Unique index with partial filter type string index in array of object throws duplicate key error

I have a field members an array of object,

db.getCollection('collection').insert({
  "members": [
    { "userId": "abc1" },
    { "userId": null }
  ]
})

I have created a unique + partial index (expression type should be string),

db.getCollection('collection').createIndex(
  { "members.userId": 1 },
  {
    "unique" : true,
    "partialFilterExpression" : {
      "members.userId" : {
        "$type" : "string"
      }
    }
  }
)

When i insert a new document with a null value:

db.getCollection('collection').insert({
  "members": [
    { "userId": "abc2" },
    { "userId": null }
  ]
})

It throws a duplicate key error,

E11000 duplicate key error collection: sample.collection index: members.userId_1 dup key: { members.userId: null }

I think it should work because we have added a partial filter type by string,

Is there any other option to do this scenario?

What about a partialFilterExpression that exclude null in addition to $type:“string”?

Something that looks like

"members.userId" : { "$ne" : null }

Since both conditions refer to members.userId you probably need to use $and.

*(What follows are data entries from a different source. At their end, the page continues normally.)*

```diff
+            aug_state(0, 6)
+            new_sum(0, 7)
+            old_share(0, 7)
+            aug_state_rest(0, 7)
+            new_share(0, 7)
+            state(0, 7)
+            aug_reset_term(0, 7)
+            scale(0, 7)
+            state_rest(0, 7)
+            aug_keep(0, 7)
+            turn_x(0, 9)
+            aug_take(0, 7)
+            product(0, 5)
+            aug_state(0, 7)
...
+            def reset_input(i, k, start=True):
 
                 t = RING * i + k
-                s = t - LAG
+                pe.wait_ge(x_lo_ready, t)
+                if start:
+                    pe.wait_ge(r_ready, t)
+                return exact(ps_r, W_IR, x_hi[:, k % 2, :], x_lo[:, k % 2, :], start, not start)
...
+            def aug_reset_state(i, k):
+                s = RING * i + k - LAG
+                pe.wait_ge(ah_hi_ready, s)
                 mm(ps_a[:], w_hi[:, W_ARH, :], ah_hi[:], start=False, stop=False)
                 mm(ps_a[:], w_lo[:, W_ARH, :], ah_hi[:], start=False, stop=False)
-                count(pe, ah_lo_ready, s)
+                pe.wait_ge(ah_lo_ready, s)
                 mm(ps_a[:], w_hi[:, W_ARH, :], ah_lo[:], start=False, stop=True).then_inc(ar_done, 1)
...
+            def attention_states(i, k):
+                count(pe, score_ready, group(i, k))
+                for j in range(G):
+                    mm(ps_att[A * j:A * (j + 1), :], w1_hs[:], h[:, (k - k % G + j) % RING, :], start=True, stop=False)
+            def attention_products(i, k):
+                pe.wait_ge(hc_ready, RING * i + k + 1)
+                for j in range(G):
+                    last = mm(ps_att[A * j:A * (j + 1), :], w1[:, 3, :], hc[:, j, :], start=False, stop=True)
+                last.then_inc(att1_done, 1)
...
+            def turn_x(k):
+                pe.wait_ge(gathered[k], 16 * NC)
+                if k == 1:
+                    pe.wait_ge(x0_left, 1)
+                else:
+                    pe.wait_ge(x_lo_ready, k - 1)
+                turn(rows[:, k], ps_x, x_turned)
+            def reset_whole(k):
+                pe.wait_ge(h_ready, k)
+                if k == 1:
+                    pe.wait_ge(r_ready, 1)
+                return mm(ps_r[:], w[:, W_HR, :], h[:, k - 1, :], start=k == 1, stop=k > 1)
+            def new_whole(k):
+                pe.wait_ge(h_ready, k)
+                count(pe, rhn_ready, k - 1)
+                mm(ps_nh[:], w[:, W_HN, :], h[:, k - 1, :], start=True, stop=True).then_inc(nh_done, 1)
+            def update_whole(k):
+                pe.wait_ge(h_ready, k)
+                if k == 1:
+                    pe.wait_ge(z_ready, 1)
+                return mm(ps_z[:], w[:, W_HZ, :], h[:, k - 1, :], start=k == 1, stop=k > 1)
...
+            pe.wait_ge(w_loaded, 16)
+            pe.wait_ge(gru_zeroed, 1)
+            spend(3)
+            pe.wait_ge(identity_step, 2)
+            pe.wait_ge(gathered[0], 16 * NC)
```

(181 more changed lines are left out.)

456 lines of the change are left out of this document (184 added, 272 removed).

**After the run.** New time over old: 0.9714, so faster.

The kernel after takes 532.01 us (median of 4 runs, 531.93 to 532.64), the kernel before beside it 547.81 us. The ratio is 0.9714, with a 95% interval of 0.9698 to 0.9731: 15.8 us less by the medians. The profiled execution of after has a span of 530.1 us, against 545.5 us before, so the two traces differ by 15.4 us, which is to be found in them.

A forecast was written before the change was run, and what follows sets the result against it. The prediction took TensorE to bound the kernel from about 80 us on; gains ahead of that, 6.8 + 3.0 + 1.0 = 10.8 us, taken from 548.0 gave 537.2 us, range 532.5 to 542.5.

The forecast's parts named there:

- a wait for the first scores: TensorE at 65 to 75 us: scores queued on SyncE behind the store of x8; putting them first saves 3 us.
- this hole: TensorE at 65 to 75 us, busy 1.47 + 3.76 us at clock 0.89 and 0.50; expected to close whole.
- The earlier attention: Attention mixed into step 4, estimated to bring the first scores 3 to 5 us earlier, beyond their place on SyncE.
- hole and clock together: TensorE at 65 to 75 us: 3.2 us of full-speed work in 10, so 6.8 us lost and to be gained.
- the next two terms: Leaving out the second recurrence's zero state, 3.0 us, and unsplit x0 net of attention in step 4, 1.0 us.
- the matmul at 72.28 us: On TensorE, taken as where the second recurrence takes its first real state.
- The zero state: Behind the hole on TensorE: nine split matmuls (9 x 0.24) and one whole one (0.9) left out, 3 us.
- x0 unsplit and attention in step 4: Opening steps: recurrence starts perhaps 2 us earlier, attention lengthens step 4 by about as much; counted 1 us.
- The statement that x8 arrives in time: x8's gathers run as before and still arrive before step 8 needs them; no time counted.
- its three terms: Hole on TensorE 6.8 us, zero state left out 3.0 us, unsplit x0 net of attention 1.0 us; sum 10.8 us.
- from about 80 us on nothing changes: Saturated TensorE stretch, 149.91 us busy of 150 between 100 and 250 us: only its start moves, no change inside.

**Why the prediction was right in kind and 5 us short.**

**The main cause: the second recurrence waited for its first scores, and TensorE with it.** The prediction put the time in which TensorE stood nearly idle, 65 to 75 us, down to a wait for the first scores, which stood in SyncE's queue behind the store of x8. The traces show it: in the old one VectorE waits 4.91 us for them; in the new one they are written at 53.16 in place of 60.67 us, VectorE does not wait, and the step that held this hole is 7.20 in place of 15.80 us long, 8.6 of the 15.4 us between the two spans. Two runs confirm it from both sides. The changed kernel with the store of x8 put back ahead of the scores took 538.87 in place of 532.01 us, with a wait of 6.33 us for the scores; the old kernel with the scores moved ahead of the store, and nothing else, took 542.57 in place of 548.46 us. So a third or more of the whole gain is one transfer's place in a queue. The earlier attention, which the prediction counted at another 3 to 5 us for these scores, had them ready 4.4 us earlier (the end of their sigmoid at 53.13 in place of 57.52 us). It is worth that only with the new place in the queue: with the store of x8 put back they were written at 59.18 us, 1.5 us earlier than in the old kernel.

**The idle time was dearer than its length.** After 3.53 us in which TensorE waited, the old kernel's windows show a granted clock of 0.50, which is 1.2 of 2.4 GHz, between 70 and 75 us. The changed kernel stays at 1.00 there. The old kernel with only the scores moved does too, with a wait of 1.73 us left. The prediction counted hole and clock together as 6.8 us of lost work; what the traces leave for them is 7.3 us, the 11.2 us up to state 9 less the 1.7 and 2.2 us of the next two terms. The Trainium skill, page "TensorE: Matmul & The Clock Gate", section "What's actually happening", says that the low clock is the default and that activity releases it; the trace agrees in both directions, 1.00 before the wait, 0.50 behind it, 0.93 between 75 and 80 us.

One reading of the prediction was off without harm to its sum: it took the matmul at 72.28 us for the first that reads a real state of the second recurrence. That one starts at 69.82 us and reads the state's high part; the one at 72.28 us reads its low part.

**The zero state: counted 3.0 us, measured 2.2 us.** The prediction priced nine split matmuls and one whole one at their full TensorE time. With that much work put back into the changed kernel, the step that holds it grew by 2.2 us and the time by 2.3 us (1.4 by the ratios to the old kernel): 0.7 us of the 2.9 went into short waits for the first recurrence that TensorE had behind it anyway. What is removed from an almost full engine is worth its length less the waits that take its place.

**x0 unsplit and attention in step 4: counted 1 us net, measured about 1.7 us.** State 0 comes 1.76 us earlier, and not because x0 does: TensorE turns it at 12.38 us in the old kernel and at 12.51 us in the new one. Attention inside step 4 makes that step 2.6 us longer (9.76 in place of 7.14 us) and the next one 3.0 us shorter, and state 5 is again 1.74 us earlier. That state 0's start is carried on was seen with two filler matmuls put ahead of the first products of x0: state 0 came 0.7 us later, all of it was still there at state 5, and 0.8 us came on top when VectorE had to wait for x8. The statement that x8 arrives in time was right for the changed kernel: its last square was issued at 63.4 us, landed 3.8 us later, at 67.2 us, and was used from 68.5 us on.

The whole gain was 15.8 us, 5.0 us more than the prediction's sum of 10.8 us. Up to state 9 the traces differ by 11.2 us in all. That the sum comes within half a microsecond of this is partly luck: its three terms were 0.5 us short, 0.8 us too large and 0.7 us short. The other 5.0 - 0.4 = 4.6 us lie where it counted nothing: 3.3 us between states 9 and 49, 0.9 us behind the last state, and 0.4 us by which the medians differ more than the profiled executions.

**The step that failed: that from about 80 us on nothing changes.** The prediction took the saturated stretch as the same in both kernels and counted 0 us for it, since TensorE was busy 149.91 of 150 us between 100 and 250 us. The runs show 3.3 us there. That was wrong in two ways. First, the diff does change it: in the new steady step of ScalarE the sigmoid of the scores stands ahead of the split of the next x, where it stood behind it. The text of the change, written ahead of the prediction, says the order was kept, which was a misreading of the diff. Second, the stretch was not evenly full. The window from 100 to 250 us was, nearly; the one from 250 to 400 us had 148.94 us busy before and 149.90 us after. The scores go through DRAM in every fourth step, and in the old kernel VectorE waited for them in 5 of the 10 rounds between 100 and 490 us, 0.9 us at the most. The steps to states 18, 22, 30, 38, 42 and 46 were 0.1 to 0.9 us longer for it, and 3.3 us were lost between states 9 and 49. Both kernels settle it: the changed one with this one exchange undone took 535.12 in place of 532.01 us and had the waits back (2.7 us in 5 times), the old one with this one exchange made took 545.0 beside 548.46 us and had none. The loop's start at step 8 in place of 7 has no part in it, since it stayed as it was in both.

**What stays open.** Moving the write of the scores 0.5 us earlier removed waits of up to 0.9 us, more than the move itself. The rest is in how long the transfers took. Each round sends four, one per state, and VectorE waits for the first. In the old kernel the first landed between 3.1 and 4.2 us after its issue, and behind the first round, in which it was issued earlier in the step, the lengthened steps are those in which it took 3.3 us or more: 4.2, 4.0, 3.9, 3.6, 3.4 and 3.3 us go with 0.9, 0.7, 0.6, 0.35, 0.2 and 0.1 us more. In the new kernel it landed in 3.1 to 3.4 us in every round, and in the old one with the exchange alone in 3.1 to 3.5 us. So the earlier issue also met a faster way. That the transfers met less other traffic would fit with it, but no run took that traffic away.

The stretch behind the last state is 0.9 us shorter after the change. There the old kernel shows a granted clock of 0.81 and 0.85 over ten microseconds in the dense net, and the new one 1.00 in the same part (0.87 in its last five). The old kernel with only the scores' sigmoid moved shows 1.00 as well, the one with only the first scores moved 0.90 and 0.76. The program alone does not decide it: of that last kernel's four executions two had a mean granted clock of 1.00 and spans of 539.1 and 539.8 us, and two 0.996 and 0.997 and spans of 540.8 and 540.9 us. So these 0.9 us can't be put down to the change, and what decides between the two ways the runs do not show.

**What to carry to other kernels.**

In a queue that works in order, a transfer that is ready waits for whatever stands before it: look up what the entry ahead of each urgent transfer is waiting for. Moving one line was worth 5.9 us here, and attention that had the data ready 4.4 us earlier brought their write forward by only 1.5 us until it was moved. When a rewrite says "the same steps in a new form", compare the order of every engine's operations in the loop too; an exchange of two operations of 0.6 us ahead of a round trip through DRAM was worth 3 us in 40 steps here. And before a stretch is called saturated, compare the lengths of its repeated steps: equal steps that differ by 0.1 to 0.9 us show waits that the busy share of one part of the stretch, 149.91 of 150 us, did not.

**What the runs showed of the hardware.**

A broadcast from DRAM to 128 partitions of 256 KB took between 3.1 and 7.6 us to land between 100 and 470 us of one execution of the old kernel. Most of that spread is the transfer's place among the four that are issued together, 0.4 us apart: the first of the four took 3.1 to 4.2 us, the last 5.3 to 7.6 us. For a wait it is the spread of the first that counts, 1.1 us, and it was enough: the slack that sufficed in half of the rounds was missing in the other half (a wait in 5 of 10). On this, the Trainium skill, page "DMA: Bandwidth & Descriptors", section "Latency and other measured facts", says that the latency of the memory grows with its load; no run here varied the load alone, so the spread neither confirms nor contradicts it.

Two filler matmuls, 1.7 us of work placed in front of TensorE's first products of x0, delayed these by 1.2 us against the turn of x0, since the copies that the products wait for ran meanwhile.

Actually, $ne is not a supportive operator for partial index expression, see allowed expressions, that is why i am using $type: "string" expression condition.

1 Like

Hi @turivishal

I think you’re hitting the limitations of partial index filter as described in SERVER-17853 where it mentions that some features like $elemMatch are not yet supported (which I think is a requirement for your use case).

For a small demonstration, I created an index exactly like yours:

> db.coll.createIndex({'members.userId':1}, 
  {unique:true, 
   partialFilterExpression: {'members.userId': {$type: 'string'}}})
members.userId_1

Then I inserted a document with a string and a number as members.userId:

> db.coll.insertOne({members:{userId:'abc'}})
> db.coll.insertOne({members:{userId:123}})

So the first document should be in the index, while the second document should not:

> db.coll.find().hint('members.userId_1')
[
  {
    _id: ObjectId("60d180f635b7b416ce4312a5"),
    members: { userId: 'abc' }
  }
]

The hint() forces MongoDB to use that index, which shows that the first document does exist in the index, while the second one doesn’t. In this case, it behaves as expected.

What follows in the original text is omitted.